2. Un espace religieux fragmenté

Des études ont montré qu’il appartenait aux célébrations religieuses de gérer symboliquement l’intégration des structures communautaires du territoire d’une cité de type gréco-romain. Cela a été mis en évidence pour la partie occidentale de l’empire. Analysant une inscription commémorative, M. Dondin-Payre considère par exemple que le pagus Catuslouginiensis est l’un « des canaux à travers lesquels se manifeste la cité »599: canal religieux, en l’occurrence, pour cette inscription qui célèbre le financement d’un théâtre situé dans le Bois l’Abbé à 4 km au sud d’Eu et destiné à la célébration du culte des « puissances divines impériales » par un notable du chef-lieu. Ce modèle est-il pertinent pour saisir l’organisation religieuse de la Bekaa ? Le pagus connu par l’inscription de Niha permet-il de progresser sur la question de l’articulation entre Berytus et la Bekaa ? Enfin, quel rôle joue le culte héliopolitain dans l’architecture religieuse de la Bekaa ? Tenter de répondre à ces questions permettra de voir si la nouvelle « logique civique » contribue à organiser le territoire – et de quelle manière –, ou si les divinités topiques « fragmentent » le paysage religieux de la Bekaa indépendamment des limites civiques.

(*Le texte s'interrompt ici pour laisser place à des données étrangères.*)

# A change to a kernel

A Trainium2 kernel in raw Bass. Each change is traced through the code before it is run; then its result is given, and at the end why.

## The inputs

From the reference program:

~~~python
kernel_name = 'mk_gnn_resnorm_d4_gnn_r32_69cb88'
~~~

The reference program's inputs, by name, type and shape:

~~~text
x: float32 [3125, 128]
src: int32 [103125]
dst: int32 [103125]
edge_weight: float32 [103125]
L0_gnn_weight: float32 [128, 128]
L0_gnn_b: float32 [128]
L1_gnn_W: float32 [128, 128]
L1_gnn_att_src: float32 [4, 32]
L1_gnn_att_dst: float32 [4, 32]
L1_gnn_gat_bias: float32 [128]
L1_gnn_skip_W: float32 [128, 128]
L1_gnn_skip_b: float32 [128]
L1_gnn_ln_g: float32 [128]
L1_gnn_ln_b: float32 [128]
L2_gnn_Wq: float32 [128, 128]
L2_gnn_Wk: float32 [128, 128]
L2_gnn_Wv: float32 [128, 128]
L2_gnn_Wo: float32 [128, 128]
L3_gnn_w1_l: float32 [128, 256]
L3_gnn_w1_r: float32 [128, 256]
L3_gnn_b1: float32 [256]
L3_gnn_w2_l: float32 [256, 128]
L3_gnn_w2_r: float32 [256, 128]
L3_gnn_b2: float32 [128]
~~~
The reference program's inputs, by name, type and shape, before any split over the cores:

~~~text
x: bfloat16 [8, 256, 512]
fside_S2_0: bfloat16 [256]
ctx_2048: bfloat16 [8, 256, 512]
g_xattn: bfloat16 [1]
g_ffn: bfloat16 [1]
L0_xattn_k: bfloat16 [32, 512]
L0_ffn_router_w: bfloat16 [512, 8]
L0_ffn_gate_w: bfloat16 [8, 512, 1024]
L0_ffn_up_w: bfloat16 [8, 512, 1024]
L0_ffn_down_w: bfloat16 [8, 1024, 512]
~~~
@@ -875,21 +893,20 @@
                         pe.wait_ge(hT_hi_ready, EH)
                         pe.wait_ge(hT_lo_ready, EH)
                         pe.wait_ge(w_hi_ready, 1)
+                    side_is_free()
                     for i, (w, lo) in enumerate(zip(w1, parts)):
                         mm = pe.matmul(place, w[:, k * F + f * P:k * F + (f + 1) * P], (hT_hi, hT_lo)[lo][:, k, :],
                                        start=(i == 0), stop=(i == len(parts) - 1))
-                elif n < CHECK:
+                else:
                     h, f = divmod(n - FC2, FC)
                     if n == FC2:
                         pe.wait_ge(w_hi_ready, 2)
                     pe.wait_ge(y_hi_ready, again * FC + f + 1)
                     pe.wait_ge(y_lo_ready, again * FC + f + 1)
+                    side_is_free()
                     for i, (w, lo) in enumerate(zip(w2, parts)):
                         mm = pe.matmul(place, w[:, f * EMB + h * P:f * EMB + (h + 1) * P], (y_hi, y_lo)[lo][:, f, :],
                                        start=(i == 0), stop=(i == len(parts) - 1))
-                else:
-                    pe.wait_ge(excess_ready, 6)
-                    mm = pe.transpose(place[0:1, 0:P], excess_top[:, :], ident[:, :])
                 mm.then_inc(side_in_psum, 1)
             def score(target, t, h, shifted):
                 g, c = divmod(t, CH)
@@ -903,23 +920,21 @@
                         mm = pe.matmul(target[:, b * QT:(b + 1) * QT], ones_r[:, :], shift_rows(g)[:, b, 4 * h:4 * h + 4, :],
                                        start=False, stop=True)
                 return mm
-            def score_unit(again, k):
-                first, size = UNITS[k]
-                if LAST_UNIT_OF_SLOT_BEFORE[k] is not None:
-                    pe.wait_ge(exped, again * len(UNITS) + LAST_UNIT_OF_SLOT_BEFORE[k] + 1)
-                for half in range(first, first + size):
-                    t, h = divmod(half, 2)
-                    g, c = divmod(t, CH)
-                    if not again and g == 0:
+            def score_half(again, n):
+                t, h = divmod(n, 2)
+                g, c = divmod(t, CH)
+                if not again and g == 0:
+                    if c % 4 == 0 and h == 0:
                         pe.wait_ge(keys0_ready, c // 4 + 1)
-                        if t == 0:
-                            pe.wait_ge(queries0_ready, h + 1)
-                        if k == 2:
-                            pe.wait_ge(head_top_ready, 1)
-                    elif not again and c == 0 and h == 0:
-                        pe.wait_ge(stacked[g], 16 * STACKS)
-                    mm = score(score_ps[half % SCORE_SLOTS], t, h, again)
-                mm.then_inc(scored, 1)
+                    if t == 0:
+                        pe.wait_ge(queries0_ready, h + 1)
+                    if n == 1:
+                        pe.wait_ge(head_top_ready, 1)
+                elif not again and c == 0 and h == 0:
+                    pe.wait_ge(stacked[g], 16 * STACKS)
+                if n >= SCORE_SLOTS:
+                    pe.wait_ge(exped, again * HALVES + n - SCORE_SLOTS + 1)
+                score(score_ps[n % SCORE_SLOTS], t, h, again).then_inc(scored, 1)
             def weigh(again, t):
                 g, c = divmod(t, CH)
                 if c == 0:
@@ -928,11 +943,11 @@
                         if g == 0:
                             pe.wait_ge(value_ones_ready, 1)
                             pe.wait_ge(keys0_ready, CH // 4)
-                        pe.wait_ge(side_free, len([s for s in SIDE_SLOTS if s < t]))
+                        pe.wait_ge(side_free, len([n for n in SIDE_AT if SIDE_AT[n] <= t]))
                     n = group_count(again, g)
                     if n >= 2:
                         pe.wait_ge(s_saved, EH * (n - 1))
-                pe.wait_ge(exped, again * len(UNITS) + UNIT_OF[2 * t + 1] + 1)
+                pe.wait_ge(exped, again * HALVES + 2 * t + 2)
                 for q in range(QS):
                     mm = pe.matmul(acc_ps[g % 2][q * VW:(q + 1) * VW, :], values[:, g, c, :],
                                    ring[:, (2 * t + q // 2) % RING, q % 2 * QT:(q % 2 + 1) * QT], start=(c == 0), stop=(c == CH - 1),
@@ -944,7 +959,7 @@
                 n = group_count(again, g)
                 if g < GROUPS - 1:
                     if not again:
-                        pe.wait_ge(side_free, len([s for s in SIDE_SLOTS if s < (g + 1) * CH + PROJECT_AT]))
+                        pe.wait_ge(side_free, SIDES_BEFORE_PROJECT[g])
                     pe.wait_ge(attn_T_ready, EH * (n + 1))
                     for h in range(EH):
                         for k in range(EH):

Quel fonctionnement religieux pour Niha ?

La tradition historiographique identifie d’emblée l’actuelle Niha, où se dressent encore deux temples imposants600, et le pagus Augustus qui y a honoré la dea Suria Nihatena. Il me semble plus prudent de souligner l’impossibilité, en l’état actuel de la documentation, à mettre en rapport avec certitude ces deux entités. La déesse préside aux destinées de l’agglomération comme l’affichent son iconographie et l’épiclèse601. Le théonyme conserve un topique que la dénomination du pagus n’enregistrait pas. Il est donc possible que le pagus Augustus désigne une subdivision territoriale et que les autorités en charge du pagus aient choisi de rendre hommage à la divinité tutélaire d’une localité importante (celle d’un hypothétique « vicus Nihathenus ») de l’espace ainsi géré. Si le pagus Augustus se confondait néanmoins avec l’agglomération localisée par l’actuelle Niha, suivant la communis opinio, la déesse ne serait pas éponyme, mais elle jouerait le rôle de conservatoire d’un topique qui aurait ressurgi après la période romaine. Dans ce cas la dea Suria Nihatena aurait la même fonction protectrice ou tutélaire que le genius pagi dans nombre de pagi de la partie occidentale de l’empire ou dans la colonie de

599

DONDIN-PAYRE2006, p. 141. Sur cette question, voir aussi SCHEID1991a, p. 50-52.

600

Cf. annexe, fig. 48 à 50.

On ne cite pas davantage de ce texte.